- Theatrical release poster
- Directed by: Maxwell Shane
- Screenplay by: Maxwell Shane Dennis J. Cooper
- Based on: The Amboy Dukes by Irving Shulman
- Produced by: Maxwell Shane
- Starring: Peter Fernandez Stephen McNally Thelma Ritter Sue England Luis Van Rooten Jeff Corey
- Cinematography: Maury Gertsman
- Edited by: Ted J. Kent
- Music by: Walter Scharf
- Production company: Universal Pictures
- Distributed by: Universal Pictures
- Release dates: April 7, 1949 (New York City); July 4, 1949 (United States);
- Running time: 91 minutes
- Country: United States
- Language: English
- Budget: $1.5 million
- Box office: $1.5 million

= City Across the River =

1949 film by Maxwell Shane

City Across the River is a 1949 American film noir crime film directed by Maxwell Shane and starring Stephen McNally, with Sue England and Barbara Whiting in principal support. The screenplay is based on the novel The Amboy Dukes by Irving Shulman.

The film is the credited screen debut of Tony Curtis (billed onscreen as "Anthony Curtis").

==Plot==
Two members of a tough Brooklyn street gang accidentally kill one of their teachers.

Frank Cusack is a leading member of the Amboy Dukes teenage gang based in a slum-ridden area of Brooklyn. His activities with the gang ultimately lead from vandalism and hooliganism to complicity in the murder of a school teacher. His hopes—and those of his parents—for an escape from the bleakness of slum life are dashed by circumstance and by his willingness to accept the gang code of not informing to the police.

==Cast==
- Peter Fernandez as Frank Cusack
- Stephen McNally as Stan Albert
- Thelma Ritter as Mrs. Katie Cusack
- Luis Van Rooten as Joe Cusack
- Jeff Corey as Police Lieutenant Louie Macon
- Sharon McManus as Alice Cusack
- Sue England as Betty Maylor
- Barbara Whiting as Annie Kane
- Richard Benedict as Gaggsy Steens
- Al Ramsen as Benjamin 'Benny' Wilks
- Joshua Shelley as Theodore "Crazy" Perrin
- Tony Curtis as Mitch (as Anthony Curtis)
- Pepe Hern - as Pete
- Mickey Knox as Larry
- Richard Jaeckel as Bull
- Robert Osterloh as Mr. Bannon

==Reception==
===Box office===
The film opened at the Capitol Theatre in New York City on April 7, 1949, and grossed $72,000 its first week.

===Critical response===
Thomas M. Pryor, film critic for the New York Times, gave the film a positive review: "Despite its limited view, City Across the River is nevertheless an honest and tempered reflection of life. It is rich in character delineation, especially in minor roles, and there is a coarse, natural tang to much of the writing by Director-Producer Maxwell Shane and his co-scenarist, Dennis Cooper. Most of the players are comparatively unfamiliar, with the exception of Stephen McNally, who plays the role of a community center director in the neighborhood, and this gives the film an added degree of realism."
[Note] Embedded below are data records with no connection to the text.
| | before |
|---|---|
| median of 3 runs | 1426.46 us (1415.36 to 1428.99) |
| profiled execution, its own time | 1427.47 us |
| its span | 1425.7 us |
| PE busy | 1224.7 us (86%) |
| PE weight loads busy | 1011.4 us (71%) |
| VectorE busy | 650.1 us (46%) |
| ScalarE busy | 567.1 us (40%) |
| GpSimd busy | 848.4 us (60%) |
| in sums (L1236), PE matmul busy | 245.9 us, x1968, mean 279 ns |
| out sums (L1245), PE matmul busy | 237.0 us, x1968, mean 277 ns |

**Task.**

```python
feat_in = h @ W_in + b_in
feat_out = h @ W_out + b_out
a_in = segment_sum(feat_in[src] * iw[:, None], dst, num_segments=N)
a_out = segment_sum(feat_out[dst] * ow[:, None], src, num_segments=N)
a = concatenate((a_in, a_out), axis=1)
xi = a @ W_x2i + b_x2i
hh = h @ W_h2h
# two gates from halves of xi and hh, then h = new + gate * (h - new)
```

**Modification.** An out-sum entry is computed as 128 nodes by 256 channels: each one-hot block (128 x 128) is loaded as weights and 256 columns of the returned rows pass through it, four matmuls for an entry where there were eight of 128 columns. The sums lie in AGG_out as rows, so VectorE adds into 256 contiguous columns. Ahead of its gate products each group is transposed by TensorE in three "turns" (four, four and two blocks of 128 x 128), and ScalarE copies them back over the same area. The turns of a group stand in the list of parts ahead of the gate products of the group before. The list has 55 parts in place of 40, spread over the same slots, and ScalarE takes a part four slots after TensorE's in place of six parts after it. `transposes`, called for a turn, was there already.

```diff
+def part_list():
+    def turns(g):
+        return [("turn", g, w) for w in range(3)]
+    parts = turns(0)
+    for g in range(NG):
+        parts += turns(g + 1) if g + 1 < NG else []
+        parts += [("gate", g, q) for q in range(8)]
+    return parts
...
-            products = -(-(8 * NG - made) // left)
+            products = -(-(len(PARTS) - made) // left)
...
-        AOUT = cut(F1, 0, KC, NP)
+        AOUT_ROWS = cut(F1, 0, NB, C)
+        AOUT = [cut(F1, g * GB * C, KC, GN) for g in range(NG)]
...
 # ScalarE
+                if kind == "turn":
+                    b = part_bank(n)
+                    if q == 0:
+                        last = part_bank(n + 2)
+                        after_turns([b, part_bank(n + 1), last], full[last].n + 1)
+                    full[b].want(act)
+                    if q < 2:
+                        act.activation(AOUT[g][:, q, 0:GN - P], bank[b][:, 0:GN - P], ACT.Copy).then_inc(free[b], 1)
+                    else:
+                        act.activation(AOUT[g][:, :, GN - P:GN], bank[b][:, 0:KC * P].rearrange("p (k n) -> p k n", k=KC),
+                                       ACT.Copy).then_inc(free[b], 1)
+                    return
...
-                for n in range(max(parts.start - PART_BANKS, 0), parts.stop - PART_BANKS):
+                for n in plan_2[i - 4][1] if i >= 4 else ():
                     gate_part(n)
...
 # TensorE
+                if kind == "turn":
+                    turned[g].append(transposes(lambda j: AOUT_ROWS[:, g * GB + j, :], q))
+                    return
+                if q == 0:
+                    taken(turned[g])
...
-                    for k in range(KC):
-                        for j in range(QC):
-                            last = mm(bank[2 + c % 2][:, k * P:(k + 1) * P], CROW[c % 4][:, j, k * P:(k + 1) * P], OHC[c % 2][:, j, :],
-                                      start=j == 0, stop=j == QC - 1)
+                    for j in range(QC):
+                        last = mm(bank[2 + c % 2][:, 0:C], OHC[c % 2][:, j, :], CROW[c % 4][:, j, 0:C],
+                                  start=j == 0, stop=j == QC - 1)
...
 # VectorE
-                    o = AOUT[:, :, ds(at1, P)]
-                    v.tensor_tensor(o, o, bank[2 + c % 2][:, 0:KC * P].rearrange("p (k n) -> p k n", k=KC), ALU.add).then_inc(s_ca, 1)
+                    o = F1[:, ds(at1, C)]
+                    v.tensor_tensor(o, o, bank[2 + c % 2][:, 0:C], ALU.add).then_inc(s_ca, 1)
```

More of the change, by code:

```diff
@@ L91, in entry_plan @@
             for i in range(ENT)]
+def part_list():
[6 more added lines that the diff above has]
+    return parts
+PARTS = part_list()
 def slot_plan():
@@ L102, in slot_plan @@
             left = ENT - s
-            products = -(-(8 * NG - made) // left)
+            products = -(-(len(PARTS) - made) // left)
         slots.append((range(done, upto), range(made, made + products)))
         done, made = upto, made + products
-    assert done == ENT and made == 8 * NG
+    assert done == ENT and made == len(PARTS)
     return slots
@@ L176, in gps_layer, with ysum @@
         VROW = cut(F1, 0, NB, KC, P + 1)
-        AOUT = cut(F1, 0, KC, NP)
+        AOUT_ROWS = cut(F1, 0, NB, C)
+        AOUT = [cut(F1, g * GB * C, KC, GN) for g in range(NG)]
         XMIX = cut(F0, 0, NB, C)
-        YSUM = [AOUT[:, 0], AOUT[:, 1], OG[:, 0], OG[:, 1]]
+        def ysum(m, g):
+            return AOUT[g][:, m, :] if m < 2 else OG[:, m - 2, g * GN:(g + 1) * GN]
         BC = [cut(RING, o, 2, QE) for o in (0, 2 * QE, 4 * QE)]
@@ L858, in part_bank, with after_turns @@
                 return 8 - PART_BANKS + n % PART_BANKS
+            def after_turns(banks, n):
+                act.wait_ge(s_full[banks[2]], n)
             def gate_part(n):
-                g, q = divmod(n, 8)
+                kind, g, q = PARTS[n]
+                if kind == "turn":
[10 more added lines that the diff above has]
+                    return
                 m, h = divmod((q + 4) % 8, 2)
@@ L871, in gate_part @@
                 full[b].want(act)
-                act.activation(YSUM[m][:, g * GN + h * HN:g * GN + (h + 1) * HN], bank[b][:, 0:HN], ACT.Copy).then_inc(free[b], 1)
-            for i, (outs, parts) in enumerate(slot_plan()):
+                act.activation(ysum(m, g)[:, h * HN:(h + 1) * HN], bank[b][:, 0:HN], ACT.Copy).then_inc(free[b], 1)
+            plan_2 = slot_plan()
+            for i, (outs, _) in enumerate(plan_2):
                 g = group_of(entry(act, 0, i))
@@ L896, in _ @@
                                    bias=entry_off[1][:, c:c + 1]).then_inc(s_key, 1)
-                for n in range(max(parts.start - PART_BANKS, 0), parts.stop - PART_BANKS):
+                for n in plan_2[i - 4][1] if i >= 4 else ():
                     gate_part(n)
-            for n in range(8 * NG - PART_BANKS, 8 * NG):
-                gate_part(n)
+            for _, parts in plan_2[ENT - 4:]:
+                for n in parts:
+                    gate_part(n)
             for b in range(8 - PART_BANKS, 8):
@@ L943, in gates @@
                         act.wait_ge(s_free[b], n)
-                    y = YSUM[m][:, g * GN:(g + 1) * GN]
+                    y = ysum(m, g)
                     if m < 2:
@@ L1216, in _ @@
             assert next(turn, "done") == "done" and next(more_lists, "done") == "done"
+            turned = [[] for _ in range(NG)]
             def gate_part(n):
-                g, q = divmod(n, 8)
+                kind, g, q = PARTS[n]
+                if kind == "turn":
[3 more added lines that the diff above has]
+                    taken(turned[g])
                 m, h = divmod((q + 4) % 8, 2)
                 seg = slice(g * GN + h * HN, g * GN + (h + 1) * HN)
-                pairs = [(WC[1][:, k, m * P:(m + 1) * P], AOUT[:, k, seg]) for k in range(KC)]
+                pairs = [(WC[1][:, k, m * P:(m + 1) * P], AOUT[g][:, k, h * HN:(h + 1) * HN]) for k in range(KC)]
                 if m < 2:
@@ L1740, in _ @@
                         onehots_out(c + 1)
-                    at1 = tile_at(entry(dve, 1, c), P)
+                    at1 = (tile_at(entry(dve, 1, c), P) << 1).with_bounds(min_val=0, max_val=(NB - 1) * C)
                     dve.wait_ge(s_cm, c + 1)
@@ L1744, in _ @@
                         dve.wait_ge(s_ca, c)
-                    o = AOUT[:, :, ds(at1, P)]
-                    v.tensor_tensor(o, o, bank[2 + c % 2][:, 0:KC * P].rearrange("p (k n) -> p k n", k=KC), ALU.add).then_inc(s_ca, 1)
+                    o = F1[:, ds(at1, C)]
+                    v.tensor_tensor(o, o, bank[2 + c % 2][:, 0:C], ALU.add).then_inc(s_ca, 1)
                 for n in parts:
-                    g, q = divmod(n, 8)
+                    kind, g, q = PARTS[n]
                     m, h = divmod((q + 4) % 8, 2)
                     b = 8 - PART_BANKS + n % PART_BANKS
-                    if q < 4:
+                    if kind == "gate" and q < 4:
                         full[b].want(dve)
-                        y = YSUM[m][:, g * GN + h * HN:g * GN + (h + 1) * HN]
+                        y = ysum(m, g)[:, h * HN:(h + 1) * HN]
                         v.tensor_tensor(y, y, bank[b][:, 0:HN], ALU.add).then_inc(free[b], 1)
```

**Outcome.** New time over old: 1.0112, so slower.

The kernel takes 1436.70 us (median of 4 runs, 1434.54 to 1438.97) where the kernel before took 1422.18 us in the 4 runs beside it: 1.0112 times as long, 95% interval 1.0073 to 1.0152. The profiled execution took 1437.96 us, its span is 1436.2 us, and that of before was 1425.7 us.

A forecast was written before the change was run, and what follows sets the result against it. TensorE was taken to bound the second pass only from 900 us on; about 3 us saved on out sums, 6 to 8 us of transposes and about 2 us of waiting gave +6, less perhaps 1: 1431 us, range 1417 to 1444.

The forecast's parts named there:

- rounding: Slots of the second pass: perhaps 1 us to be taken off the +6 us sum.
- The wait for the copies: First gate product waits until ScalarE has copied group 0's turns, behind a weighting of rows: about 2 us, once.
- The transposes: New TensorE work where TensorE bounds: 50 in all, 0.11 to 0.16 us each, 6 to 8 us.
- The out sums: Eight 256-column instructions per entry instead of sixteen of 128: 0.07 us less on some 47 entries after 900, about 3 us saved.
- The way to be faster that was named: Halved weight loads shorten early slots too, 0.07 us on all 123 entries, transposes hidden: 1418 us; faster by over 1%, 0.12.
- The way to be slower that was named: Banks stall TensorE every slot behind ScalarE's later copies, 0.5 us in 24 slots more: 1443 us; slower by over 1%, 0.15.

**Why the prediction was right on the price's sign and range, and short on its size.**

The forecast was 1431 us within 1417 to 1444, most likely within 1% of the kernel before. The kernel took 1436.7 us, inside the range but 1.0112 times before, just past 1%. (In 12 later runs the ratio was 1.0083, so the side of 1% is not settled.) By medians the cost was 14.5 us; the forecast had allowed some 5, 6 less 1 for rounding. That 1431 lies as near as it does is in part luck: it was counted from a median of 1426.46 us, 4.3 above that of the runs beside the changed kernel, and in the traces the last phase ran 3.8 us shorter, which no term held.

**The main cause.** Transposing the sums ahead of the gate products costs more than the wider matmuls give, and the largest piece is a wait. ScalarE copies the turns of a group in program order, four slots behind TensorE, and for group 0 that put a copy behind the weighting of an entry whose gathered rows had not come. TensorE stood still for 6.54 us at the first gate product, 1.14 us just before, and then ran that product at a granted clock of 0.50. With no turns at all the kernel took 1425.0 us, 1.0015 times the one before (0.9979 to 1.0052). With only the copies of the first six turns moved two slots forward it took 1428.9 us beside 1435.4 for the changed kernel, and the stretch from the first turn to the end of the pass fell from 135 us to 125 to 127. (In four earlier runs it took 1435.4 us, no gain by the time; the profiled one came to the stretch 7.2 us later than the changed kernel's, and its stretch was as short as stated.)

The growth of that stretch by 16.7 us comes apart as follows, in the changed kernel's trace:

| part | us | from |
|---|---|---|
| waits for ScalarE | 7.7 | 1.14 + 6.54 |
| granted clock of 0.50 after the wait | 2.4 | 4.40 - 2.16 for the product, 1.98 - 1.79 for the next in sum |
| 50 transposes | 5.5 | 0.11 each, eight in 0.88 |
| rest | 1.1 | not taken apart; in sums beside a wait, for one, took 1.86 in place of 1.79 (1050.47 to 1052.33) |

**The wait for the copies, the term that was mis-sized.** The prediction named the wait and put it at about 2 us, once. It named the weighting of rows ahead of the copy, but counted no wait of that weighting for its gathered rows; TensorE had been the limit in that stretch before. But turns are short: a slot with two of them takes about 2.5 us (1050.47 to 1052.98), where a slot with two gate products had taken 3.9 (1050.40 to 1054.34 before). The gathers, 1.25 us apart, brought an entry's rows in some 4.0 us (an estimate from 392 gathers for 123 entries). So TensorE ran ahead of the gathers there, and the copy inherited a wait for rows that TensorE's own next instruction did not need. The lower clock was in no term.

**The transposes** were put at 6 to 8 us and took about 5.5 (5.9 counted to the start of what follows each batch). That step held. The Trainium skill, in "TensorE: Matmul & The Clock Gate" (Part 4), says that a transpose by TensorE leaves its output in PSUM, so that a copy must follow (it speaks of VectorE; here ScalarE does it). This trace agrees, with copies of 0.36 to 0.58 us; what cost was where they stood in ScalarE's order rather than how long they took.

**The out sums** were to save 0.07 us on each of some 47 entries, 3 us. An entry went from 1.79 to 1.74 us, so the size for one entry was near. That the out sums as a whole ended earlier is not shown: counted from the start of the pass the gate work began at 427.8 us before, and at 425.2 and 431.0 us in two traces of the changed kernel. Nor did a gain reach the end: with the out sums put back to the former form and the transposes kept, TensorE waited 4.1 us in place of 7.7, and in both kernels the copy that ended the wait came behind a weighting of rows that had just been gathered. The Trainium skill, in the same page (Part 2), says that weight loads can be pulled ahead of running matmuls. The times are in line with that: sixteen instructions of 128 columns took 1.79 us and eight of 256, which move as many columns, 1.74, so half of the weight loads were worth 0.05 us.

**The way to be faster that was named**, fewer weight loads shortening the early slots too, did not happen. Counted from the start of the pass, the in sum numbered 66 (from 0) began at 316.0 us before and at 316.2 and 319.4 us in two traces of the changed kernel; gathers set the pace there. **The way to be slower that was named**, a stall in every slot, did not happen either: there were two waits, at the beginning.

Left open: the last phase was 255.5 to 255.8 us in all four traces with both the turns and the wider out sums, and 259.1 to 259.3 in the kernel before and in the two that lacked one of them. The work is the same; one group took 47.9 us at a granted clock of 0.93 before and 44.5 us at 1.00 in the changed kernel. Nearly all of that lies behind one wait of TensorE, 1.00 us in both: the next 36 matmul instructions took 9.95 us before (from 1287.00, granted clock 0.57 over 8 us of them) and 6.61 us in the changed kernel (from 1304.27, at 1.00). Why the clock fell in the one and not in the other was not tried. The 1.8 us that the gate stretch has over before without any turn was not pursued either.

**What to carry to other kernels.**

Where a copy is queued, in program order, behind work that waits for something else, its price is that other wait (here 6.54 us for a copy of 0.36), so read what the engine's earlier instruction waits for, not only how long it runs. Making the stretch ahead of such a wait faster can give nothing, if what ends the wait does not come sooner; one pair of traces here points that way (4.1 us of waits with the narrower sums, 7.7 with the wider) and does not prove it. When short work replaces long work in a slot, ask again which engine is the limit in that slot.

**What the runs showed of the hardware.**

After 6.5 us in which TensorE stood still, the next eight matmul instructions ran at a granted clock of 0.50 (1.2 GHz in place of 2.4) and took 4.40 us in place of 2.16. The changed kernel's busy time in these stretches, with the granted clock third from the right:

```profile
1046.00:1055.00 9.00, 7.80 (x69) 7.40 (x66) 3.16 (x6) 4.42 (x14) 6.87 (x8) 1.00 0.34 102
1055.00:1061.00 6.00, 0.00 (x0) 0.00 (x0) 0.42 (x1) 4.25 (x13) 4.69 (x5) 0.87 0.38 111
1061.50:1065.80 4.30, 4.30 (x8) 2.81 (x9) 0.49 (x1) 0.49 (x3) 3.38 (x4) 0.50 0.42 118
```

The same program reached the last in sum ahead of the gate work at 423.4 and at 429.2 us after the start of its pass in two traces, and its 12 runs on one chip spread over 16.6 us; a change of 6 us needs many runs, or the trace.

Variety magazine praised the film: "Out of Irving Shulman’s grim novel, The Amboy Dukes, Maxwell Shane has whipped together a hardhitting and honest film on juvenile delinquency ... The plot threads are smoothly woven into the social fabric ... The performances by all members of the cast are marked by Shane's accent on naturalness."
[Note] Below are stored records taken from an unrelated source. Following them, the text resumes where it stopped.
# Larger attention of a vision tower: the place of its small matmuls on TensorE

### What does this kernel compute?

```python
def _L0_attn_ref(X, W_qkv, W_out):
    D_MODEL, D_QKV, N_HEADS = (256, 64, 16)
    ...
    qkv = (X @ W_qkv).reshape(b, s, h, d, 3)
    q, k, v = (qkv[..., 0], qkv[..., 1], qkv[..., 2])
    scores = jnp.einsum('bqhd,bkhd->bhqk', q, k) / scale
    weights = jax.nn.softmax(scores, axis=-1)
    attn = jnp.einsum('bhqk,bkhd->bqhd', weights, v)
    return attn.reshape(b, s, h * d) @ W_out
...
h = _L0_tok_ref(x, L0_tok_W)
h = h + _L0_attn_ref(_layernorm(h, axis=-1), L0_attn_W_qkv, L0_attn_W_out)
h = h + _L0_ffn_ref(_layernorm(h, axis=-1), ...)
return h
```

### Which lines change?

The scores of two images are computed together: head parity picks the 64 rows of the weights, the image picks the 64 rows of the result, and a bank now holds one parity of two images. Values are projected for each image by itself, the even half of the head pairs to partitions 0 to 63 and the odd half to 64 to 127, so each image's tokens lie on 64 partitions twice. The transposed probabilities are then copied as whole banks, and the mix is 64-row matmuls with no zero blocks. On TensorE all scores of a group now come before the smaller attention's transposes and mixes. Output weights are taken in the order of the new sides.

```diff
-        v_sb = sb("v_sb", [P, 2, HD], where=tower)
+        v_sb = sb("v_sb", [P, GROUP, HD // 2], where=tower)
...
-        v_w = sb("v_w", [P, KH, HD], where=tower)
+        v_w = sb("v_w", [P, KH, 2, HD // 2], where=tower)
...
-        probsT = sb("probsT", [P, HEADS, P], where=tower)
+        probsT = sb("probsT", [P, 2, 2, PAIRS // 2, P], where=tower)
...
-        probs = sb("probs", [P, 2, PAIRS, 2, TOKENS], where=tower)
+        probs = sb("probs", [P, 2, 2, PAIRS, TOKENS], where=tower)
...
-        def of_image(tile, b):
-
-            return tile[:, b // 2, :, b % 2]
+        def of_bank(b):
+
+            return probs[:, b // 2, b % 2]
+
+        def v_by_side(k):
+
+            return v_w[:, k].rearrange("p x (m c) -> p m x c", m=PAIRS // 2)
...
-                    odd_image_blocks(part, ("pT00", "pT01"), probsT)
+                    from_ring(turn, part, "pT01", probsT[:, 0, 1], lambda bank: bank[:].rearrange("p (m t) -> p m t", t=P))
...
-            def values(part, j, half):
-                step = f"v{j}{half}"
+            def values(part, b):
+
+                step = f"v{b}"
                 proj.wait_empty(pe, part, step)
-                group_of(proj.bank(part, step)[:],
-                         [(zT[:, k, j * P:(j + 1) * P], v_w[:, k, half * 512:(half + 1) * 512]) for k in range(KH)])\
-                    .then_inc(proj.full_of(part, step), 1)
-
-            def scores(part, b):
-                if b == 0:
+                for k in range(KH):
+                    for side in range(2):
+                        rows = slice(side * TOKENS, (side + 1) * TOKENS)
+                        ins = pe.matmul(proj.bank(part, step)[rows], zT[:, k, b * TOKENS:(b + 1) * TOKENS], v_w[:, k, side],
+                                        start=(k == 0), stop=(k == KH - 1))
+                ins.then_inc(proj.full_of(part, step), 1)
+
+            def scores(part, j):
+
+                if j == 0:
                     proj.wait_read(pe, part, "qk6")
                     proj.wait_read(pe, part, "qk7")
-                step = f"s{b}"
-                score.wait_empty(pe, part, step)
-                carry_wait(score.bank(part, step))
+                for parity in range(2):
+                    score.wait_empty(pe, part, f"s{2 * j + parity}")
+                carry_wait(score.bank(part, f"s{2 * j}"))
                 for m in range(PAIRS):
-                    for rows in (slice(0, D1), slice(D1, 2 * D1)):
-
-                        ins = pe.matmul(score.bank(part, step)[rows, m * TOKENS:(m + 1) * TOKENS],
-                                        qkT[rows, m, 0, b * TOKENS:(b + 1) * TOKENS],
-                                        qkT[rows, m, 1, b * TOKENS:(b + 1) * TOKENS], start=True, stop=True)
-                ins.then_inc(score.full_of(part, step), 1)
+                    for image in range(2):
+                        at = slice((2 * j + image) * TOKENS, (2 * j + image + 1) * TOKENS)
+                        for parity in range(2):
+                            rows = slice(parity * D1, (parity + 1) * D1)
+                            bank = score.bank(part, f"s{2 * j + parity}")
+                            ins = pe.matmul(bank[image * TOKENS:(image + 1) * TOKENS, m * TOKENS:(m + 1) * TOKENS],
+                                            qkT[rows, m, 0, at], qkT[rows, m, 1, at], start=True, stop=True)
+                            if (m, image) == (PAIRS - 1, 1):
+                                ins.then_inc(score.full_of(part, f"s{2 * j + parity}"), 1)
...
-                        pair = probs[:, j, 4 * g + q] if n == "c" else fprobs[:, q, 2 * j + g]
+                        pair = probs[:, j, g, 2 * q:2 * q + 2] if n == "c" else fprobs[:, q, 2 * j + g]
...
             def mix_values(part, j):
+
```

In 2000 film critic Dennis Schwartz questioned the honesty of the screenplay: "This is a much softened version of Irving Schulman's The Amboy Dukes, a book about a rough gang of teenagers in the postwar [sic] period of Brooklyn ... This is a tired and clichéd film with its main selling point all the good location shots of the city. Tony Curtis made his film debut, taking a small part as one of the Amboy Dukes. All the gang members are stock characters and the predictable story sheds little insight about juvenile delinquency, offering only an outsider's look into the grimness of street life ... This film missed what teenage life was like in the city slums by a country mile and instead threw together a cliché-ridden story. The book was a popular hard-hitting novel. This film lost everything about the novel that was essential, and the robotic acting didn't help."